Iraqis are still paying the price for Saddam Hussain’s catastrophic decision in 1990.
Thirty years ago, Iraqi forces invaded Kuwait in the early hours of 2 August and, by the afternoon of the same day, had concluded decisively the main objectives of their campaign to conquer and occupy the diminutive, wealthy Arab Gulf state.
Although this was perhaps the easiest military operation ever conducted by Iraq, and was a resounding success, its resultant strategic effect on Saddam Hussein’s Iraq and even the long-term fate of the country can only be described as catastrophic.
Arab betrayals stoked the fires of war
Since the creation of modern Iraq in the aftermath of World War I, it had always laid claim to Kuwait as a part of its territory. Amounting to not much more than a city-state focused around the capital, Kuwait City, and several miniscule villages, Kuwait was for a very long time a part of the Ottoman Vilayet, or province, of Basra.
For those familiar with the region and its people, this should not come as much of a surprise, as the vernacular differences between the people of Basra and Kuwait are few, with several families on both sides of the border sharing common bonds of kinship.
Modern Kuwait itself has roots as a British protectorate carved out of Basra while still under Ottoman control. The British, wishing to disrupt German-Ottoman plans to extend a railway from Berlin all the way to the Arabian Gulf at Kuwait, felt that their interests in India would be threatened by a European rival having access to a short sea route to the “Jewel in the Crown” that circumvented the Suez Canal in Egypt.
Making alliances with the Al Sabah family, the British proceeded to strong-arm the ailing Ottomans into granting autonomy to the clan in 1899, sabotaging the Kaiser’s and the Ottoman Sultan’s plans which was downgraded with the creation of the Berlin-Baghdad Railway.
The Al Sabahs have been on the Kuwaiti throne ever since, serving at the whim of first the British Empire and, later, the United States.
However, the invasion of Kuwait in 1990 was about more than historical claims.
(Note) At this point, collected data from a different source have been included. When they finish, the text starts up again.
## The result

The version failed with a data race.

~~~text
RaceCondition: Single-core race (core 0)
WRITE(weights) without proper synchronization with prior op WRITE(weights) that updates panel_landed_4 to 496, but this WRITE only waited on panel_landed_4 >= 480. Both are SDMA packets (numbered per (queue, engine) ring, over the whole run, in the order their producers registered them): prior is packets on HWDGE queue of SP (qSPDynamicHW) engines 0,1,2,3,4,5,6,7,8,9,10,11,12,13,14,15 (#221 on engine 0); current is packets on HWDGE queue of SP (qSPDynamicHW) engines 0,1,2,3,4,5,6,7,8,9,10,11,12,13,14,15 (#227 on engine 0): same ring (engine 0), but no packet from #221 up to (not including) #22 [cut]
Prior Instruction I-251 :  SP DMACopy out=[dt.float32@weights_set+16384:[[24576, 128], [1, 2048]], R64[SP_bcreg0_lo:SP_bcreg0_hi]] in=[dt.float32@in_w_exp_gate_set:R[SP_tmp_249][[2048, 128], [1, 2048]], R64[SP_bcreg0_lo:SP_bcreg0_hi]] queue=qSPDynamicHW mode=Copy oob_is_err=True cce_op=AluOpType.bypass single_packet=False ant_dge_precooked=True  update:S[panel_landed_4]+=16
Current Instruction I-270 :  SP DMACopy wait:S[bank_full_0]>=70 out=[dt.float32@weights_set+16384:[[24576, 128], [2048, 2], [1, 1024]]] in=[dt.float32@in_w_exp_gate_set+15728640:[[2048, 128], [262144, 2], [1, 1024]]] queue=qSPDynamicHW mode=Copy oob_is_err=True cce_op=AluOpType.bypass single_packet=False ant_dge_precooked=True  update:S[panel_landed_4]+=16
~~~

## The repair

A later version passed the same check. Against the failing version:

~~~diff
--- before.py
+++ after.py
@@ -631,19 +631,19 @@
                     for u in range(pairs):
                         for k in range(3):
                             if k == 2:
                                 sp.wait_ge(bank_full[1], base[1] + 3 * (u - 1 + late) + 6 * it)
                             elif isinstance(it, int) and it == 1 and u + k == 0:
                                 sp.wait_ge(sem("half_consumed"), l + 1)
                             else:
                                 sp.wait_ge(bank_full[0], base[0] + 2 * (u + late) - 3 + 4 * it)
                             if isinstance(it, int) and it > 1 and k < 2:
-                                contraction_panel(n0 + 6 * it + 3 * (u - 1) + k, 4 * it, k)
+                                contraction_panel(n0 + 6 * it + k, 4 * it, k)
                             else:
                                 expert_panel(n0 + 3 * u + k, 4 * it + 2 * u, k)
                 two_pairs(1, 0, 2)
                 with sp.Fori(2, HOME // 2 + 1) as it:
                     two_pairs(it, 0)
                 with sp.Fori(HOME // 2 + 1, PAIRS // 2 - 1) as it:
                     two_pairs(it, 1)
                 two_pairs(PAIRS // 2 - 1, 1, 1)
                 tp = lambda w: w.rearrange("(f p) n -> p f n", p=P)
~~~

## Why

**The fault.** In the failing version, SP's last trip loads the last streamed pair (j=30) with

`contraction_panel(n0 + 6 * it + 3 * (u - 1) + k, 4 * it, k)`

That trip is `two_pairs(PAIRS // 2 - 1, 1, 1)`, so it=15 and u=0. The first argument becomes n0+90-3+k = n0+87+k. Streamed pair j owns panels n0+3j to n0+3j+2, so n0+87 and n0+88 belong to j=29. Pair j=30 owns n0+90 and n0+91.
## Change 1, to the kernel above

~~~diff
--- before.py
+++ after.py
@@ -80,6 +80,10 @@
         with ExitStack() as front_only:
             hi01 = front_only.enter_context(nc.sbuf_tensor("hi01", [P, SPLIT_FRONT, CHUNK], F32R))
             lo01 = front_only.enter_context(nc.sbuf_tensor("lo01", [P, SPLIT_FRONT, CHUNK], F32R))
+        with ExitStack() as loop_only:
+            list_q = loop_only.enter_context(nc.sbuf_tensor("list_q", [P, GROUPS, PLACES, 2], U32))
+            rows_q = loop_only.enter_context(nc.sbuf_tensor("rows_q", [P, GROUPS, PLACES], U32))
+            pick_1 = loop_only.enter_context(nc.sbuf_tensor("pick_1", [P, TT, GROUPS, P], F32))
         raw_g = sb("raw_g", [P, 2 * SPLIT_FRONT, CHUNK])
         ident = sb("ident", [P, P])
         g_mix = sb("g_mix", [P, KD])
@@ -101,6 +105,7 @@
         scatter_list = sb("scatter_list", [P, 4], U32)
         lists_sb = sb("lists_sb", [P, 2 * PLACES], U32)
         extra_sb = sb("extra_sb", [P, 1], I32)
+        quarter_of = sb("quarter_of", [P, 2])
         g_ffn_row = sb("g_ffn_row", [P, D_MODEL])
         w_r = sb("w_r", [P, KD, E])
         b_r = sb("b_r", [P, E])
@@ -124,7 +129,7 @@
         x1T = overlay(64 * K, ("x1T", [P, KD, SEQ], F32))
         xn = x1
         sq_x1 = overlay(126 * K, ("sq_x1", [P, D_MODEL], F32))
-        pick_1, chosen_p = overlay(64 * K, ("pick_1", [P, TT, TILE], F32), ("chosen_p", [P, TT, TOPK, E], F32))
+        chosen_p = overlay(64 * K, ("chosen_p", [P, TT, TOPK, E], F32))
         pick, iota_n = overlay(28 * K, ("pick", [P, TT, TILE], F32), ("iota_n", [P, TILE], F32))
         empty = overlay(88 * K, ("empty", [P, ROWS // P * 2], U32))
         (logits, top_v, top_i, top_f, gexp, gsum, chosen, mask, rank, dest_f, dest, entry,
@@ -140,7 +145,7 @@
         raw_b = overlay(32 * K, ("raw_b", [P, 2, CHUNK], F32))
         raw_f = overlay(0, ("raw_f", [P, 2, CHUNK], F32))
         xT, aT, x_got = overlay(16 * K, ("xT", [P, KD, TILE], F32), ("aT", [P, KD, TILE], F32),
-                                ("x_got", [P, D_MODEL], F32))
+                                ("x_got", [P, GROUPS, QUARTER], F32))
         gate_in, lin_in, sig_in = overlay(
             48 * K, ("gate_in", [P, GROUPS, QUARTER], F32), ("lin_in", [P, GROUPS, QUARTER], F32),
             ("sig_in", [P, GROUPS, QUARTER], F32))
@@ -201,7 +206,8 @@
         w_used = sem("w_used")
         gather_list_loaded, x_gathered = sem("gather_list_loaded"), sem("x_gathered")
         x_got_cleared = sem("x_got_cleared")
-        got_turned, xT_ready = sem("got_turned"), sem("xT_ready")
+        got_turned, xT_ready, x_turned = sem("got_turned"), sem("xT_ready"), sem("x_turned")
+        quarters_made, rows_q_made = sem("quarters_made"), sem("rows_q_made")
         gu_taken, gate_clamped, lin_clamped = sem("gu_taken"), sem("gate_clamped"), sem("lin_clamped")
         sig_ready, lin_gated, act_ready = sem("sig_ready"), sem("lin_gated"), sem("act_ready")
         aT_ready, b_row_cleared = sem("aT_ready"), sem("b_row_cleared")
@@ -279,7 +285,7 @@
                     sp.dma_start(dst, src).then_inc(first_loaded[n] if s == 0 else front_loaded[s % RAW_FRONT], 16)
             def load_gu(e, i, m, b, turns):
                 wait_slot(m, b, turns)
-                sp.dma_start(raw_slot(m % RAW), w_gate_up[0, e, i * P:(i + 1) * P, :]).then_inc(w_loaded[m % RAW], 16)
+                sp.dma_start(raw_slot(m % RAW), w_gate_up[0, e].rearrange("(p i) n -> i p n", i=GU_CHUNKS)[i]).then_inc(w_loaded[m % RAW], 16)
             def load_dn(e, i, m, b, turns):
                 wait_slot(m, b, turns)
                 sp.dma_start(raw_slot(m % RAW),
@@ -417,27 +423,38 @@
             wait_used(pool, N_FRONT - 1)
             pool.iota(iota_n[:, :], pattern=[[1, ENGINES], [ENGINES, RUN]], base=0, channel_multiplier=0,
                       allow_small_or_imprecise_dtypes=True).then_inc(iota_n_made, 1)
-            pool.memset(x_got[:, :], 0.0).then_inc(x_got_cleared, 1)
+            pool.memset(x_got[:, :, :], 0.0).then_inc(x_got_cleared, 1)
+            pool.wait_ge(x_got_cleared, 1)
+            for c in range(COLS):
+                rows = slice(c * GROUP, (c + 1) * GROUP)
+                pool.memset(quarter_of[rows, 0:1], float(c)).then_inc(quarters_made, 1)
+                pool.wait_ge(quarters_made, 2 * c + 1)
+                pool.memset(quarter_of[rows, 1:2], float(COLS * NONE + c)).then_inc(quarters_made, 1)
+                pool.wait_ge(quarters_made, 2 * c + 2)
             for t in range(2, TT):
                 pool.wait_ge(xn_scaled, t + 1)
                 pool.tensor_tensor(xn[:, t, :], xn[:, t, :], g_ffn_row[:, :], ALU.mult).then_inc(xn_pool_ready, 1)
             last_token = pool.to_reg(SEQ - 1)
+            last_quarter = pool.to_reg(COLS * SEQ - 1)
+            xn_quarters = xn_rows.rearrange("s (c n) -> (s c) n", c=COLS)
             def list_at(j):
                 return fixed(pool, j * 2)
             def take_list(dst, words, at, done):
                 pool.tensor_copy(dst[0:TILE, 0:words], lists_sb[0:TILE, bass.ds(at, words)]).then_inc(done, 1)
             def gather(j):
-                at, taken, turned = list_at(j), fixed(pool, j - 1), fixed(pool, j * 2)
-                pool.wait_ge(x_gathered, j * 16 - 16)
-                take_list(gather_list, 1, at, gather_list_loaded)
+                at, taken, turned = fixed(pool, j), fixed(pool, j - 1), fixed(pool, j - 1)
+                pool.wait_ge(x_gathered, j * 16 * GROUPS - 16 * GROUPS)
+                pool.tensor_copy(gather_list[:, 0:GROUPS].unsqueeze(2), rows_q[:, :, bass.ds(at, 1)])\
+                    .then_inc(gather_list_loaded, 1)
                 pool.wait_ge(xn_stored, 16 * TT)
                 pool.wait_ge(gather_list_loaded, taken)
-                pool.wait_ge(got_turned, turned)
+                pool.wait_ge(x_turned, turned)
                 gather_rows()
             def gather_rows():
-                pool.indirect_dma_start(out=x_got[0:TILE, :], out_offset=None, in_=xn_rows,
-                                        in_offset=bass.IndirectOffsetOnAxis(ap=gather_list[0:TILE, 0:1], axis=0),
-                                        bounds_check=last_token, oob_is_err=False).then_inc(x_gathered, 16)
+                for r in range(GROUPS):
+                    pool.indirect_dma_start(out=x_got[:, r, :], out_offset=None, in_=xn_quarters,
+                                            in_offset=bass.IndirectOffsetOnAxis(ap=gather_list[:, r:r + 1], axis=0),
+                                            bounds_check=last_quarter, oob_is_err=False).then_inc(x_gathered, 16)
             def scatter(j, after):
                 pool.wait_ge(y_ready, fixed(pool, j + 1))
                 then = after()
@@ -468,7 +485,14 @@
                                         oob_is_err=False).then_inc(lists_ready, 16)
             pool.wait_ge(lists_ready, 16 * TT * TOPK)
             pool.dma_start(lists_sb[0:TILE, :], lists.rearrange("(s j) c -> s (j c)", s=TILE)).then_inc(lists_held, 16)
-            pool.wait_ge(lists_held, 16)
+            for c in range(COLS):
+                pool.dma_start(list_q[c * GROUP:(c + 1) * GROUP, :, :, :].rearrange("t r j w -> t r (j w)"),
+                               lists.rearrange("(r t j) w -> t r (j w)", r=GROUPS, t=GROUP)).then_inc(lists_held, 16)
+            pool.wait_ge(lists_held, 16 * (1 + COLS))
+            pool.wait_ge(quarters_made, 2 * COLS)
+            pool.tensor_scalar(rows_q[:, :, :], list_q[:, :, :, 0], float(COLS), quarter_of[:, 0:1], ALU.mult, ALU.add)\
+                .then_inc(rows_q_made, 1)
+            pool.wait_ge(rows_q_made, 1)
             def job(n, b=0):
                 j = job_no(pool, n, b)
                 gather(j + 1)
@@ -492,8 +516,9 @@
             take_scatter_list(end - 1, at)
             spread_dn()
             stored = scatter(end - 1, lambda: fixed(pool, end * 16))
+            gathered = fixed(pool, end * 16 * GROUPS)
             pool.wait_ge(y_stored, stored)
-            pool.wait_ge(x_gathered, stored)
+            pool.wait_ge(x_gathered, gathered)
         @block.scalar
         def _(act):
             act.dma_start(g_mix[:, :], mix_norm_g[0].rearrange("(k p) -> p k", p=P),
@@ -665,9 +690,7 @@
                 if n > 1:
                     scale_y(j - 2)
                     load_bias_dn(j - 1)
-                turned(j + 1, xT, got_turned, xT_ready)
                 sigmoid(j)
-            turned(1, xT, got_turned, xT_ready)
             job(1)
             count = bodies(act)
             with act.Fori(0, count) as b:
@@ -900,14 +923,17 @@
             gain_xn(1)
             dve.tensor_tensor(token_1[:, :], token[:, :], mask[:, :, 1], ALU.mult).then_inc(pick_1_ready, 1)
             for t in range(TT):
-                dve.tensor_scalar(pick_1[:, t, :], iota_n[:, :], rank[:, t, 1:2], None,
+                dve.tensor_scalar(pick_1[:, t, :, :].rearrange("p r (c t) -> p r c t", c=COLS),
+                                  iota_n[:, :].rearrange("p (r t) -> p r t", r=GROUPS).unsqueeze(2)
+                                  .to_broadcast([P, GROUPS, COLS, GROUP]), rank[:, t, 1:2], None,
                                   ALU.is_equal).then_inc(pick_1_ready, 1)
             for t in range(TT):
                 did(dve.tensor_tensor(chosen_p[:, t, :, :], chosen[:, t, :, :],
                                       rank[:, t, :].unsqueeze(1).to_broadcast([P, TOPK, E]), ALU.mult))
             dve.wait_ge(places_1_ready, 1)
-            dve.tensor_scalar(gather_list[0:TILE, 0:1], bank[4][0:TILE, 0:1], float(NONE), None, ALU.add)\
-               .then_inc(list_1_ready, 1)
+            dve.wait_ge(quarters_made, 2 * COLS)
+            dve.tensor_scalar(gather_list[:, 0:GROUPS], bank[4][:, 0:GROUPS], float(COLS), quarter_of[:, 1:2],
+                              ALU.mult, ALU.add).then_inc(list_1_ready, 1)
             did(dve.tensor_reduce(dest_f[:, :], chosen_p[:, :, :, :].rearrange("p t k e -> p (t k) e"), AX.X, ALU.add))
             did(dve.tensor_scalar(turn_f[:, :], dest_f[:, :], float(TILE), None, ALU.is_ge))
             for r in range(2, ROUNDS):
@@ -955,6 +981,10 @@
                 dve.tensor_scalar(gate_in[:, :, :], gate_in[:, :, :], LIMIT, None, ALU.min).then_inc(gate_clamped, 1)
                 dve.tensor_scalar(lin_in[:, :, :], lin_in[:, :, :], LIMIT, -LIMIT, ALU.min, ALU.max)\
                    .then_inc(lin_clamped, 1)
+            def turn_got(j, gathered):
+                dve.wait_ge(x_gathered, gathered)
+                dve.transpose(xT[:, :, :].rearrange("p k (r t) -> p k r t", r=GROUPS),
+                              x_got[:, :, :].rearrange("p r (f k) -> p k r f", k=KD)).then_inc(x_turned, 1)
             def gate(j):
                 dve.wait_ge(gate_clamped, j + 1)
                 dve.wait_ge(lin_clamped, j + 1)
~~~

Iraq formally recognised Kuwait as a sovereign state in 1963, and only disputed aspects of the border. What is perhaps more important is how Saddam viewed his Arab “brothers” and neighbours and his perception that Iraq was betrayed by them.
As a result of the long and brutal Iran-Iraq War that lasted from 1980 to 1988, Saddam felt that Iraq had been the frontline against Iranian expansionism and had prevented the Islamic Republic from exporting its revolution into Arab lands.
Indeed, contemporary events in the region since the fall of Saddam in 2003 has played this out to frightening and demonstrative effect, with many Arab states in constant anxiety of Iranian machinations.
Iraq paid a bloody price to secure a military and, to a lesser extent, political victory during the war, and always viewed itself as the “Eastern Gate” of the Arab world. Although Kuwait and other wealthy Gulf states supported the Iraqi war effort financially, Saddam believed that Arab demands for Iraq to start repaying its wartime debts almost immediately after the ceasefire with Iran in 1988 was tantamount to betrayal.
The Iraqis arguably had very good reason to be furious. Their economy had taken a battering and it was too difficult to demobilise Iraq’s million-man army as it would mean countless veterans would be unemployed.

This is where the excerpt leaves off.